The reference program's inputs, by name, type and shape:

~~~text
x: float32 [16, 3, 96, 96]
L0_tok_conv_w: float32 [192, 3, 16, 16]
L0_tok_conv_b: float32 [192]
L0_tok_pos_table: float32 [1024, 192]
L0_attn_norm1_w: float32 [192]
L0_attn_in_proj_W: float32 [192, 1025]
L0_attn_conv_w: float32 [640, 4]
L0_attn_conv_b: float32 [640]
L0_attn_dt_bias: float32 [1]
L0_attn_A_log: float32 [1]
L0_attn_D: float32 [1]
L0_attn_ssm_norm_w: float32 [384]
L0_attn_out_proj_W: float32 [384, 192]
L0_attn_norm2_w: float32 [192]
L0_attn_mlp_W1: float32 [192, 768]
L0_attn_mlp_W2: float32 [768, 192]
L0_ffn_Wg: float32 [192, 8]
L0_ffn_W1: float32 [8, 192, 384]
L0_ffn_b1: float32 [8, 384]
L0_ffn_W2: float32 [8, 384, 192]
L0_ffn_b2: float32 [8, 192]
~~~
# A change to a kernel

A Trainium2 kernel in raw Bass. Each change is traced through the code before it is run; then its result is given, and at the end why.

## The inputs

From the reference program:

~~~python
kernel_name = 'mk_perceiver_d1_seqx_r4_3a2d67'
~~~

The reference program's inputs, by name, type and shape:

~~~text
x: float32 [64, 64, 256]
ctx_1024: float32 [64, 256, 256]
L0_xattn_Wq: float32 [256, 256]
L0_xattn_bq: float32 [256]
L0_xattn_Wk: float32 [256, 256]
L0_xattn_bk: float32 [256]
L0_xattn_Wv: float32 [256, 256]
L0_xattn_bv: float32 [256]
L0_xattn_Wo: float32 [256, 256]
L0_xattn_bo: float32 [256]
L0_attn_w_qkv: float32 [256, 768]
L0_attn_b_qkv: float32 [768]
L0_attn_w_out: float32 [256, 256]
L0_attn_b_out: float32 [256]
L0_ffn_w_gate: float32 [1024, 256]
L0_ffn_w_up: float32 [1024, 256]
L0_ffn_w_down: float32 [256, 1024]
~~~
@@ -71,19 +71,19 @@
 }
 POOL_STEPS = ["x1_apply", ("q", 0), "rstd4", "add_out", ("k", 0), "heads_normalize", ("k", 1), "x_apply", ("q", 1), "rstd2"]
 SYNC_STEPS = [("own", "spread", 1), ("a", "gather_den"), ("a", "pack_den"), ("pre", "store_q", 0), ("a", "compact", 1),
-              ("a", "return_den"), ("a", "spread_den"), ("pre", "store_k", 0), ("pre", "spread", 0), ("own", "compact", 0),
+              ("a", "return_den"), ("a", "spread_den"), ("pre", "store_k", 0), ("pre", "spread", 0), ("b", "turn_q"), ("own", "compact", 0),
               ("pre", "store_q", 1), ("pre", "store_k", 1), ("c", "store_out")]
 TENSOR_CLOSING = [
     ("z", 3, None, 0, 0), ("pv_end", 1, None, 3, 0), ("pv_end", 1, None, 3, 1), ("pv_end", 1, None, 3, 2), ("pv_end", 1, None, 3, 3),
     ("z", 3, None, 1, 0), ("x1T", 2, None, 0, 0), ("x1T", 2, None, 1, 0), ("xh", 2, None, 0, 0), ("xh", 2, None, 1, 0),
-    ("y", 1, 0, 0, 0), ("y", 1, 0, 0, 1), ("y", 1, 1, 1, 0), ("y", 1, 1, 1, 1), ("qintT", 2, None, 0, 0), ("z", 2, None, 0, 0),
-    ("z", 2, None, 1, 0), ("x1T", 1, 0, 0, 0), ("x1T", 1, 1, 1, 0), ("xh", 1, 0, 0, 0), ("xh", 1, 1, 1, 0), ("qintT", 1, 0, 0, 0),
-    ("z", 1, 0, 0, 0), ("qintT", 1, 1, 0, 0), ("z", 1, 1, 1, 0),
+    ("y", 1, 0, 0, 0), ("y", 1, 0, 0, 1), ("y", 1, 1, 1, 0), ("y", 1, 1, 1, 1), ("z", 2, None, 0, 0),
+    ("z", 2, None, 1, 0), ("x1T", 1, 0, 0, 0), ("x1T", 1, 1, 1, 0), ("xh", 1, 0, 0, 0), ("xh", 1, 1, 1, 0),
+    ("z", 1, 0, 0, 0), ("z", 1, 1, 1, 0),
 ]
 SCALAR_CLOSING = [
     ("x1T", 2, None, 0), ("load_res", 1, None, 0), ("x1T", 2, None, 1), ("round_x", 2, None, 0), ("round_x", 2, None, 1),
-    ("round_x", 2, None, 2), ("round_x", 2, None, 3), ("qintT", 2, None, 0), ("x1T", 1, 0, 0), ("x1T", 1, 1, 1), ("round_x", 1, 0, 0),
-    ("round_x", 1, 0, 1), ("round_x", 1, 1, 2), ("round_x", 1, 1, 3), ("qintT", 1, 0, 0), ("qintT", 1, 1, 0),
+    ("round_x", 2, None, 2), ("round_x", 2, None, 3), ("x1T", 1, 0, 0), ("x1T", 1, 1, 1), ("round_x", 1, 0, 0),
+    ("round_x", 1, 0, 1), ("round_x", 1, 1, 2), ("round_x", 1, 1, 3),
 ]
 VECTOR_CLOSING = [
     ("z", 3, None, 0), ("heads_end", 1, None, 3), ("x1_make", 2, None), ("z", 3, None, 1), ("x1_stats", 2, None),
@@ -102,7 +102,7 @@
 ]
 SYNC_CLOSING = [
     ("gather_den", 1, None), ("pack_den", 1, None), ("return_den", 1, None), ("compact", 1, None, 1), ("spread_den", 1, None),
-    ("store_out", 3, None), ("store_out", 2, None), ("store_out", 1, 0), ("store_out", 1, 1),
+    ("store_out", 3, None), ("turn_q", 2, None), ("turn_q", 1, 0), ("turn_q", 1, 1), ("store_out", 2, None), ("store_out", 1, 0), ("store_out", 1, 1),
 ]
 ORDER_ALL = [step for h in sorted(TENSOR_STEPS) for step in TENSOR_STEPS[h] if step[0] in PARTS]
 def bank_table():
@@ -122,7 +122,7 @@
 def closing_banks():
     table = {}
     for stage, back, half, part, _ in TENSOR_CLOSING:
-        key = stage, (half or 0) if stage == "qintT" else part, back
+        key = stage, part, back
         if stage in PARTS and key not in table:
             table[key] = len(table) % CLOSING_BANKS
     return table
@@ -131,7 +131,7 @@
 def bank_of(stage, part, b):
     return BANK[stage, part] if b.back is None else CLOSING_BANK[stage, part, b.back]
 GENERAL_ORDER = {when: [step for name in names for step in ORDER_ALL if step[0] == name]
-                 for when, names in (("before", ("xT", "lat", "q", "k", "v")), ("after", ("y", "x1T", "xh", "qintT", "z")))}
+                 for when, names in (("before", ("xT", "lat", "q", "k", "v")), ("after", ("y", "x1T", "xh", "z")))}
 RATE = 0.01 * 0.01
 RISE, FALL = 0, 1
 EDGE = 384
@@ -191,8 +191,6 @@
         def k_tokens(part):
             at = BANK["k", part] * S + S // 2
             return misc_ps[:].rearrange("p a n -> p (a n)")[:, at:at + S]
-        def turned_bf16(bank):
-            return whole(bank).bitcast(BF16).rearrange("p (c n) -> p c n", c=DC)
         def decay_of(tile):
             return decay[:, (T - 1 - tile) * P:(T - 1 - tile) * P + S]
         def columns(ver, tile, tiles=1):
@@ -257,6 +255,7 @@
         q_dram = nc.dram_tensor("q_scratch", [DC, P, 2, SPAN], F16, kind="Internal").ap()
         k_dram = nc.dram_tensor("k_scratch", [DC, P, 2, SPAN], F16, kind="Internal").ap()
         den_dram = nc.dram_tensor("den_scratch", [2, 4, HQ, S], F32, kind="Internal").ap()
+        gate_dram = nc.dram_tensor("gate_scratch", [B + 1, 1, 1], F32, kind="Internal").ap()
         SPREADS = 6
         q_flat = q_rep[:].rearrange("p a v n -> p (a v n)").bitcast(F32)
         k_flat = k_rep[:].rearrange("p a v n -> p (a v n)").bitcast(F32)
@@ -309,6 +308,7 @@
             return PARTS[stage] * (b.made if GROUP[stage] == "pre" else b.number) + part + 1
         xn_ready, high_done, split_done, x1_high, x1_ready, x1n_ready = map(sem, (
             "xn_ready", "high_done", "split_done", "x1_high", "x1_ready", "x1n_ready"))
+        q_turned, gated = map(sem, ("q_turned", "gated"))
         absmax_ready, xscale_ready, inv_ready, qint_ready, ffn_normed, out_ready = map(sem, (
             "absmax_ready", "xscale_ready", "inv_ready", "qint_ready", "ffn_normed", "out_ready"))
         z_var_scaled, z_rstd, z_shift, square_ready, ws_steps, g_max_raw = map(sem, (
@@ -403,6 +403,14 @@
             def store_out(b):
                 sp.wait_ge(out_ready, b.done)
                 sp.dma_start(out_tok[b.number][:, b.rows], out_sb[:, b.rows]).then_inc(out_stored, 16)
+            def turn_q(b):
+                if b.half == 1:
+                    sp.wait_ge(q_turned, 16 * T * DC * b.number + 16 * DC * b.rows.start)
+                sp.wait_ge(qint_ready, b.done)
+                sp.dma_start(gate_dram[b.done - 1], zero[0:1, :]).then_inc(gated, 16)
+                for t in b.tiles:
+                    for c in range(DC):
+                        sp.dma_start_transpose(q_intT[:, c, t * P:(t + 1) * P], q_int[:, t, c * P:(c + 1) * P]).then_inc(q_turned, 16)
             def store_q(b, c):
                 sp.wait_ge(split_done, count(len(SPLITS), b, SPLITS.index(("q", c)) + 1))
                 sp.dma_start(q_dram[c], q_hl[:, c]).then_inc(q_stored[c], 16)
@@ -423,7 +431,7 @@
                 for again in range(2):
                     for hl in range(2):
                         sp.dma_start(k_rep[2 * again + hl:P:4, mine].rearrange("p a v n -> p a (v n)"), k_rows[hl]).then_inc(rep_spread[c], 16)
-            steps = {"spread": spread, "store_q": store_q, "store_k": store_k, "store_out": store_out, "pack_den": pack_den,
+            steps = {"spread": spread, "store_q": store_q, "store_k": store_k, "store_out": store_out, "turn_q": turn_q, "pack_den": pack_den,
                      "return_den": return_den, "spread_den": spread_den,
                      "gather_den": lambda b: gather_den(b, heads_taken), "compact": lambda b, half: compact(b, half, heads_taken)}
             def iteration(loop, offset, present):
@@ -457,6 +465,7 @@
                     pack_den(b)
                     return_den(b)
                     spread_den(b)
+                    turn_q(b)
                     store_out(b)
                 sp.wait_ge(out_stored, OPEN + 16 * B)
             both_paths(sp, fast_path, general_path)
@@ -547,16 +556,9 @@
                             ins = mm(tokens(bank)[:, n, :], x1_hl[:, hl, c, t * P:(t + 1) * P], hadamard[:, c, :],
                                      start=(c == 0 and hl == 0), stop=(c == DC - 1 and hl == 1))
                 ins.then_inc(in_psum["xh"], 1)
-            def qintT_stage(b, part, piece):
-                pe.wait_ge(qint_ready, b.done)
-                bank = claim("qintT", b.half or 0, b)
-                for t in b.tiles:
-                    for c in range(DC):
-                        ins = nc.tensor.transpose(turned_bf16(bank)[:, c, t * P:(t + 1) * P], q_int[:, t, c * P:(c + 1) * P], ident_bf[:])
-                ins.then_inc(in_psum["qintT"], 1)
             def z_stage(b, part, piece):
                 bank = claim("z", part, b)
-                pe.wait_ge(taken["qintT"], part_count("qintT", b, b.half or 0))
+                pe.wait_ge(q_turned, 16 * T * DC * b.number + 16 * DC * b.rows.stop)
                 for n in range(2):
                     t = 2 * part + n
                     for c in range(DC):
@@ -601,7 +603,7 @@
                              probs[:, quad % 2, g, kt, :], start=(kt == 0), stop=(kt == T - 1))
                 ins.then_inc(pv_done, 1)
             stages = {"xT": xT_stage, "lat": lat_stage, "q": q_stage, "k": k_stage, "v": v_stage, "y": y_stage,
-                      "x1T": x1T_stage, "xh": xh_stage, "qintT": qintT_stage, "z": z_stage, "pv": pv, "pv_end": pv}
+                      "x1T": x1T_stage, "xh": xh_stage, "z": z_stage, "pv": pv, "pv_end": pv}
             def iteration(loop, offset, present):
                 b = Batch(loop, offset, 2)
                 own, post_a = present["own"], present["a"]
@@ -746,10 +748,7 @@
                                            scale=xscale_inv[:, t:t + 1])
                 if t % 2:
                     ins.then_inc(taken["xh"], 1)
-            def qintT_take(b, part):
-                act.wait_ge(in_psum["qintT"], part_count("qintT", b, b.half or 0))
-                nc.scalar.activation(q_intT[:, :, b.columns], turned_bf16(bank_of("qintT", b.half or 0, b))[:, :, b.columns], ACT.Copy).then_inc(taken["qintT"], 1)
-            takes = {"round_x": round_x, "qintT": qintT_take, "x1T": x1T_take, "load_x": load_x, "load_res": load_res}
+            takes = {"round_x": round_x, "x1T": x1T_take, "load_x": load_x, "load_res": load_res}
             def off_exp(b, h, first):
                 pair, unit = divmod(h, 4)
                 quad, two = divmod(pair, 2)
--*--
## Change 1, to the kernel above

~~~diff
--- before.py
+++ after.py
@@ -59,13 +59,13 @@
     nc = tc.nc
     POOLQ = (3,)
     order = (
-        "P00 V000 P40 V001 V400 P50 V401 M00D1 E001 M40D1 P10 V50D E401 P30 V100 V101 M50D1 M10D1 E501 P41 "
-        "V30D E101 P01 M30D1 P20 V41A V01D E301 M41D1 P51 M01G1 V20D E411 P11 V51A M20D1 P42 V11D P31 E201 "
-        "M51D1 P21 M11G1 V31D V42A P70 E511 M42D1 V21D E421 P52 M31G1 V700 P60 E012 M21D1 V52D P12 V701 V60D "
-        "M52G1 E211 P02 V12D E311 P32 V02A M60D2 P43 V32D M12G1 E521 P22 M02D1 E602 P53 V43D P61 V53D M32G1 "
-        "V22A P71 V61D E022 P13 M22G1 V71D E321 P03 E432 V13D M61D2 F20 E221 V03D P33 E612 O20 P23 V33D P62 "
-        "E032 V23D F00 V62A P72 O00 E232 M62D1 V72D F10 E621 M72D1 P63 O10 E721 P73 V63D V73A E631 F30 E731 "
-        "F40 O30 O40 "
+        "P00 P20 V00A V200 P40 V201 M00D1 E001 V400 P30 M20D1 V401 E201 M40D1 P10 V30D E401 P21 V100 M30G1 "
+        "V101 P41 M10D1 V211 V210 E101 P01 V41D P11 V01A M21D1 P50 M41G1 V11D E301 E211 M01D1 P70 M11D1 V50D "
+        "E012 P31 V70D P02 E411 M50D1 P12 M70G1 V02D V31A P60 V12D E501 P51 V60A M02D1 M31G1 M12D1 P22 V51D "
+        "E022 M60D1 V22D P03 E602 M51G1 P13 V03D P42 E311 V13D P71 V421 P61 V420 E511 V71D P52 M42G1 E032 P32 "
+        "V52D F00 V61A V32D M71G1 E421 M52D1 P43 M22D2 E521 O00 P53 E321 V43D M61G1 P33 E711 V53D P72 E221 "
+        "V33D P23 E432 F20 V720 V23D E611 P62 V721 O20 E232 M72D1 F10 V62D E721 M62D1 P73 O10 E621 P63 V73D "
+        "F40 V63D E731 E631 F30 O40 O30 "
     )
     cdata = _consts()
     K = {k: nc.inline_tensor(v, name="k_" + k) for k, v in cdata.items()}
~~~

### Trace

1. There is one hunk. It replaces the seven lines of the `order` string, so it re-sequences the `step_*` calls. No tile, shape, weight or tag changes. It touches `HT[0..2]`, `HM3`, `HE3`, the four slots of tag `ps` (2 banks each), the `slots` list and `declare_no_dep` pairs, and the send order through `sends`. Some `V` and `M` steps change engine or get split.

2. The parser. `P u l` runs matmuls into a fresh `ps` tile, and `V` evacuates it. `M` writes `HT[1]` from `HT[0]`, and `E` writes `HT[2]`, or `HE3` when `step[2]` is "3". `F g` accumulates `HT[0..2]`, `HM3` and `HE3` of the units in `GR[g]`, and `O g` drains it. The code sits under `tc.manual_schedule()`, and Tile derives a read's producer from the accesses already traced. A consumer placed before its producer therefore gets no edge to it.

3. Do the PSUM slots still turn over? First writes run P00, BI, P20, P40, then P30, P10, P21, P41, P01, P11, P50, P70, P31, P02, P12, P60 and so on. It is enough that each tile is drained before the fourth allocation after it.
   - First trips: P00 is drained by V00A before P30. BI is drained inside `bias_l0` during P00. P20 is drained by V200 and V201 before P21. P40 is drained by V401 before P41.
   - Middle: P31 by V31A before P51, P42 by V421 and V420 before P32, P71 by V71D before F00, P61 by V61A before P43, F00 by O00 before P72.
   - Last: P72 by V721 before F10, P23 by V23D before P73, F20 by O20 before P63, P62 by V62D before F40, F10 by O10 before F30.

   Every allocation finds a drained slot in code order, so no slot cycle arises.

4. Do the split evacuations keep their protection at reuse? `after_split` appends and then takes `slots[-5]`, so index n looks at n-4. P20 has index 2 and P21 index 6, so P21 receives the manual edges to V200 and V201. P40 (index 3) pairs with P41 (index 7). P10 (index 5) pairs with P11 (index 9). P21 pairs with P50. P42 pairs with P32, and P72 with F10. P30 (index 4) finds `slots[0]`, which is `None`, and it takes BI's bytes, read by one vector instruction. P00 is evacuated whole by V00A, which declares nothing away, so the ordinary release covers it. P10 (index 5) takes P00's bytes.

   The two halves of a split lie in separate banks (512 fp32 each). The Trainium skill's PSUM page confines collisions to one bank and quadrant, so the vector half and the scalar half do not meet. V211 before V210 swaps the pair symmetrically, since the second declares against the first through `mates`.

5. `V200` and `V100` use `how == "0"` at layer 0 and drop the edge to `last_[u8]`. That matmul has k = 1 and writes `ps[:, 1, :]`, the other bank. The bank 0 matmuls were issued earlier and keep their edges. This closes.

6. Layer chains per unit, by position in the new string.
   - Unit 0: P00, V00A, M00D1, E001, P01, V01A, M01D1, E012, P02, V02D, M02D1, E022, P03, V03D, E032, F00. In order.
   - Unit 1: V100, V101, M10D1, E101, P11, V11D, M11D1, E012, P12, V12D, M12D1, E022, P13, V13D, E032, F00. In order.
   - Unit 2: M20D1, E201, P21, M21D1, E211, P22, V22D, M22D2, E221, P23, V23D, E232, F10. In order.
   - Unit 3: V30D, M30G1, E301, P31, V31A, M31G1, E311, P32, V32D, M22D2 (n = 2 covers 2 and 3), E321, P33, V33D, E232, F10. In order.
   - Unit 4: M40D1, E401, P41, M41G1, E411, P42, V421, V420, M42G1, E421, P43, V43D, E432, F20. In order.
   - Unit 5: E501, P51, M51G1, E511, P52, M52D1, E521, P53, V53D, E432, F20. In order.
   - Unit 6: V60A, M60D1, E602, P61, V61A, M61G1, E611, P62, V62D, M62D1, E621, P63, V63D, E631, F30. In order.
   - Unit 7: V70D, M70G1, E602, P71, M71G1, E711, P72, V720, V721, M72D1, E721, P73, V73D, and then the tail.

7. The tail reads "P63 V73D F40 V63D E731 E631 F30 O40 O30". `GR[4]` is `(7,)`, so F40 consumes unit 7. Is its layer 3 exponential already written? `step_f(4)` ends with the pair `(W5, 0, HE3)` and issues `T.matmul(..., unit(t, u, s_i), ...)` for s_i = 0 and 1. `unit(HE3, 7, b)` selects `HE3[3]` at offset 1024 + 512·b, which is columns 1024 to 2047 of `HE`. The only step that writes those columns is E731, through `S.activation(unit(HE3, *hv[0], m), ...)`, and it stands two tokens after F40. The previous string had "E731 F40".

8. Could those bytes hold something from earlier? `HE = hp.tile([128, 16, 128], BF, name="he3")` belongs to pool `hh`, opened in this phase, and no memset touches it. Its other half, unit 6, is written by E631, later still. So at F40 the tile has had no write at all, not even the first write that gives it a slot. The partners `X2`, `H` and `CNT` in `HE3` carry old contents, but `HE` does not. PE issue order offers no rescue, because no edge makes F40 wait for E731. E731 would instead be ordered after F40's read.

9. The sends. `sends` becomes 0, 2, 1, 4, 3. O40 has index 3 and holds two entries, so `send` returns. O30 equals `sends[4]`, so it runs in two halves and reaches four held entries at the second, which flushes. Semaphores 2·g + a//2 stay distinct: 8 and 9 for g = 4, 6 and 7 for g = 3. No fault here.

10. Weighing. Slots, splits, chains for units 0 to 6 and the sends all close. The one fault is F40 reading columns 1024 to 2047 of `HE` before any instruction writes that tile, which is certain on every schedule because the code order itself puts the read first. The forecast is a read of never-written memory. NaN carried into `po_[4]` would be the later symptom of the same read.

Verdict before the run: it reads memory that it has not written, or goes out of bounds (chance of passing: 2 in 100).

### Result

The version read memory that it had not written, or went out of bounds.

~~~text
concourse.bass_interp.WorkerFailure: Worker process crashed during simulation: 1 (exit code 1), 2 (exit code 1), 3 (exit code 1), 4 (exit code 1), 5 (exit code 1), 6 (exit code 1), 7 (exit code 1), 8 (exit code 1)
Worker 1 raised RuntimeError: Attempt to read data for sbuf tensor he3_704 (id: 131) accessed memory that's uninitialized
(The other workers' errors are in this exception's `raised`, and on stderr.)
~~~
--*--
**AIM OF THE EXERCISE:** Retype only the lines above between the line with "L0_attn_conv_w: float32 [640, 4]" and the line with "L0_ffn_Wg: float32 [192, 8]", counting those two lines as well, and keep every character as it is.

**OUTPUT:**
L0_attn_conv_w: float32 [640, 4]
L0_attn_conv_b: float32 [640]
L0_attn_dt_bias: float32 [1]
L0_attn_A_log: float32 [1]
L0_attn_D: float32 [1]
L0_attn_ssm_norm_w: float32 [384]
L0_attn_out_proj_W: float32 [384, 192]
L0_attn_norm2_w: float32 [192]
L0_attn_mlp_W1: float32 [192, 768]
L0_attn_mlp_W2: float32 [768, 192]
L0_ffn_Wg: float32 [192, 8]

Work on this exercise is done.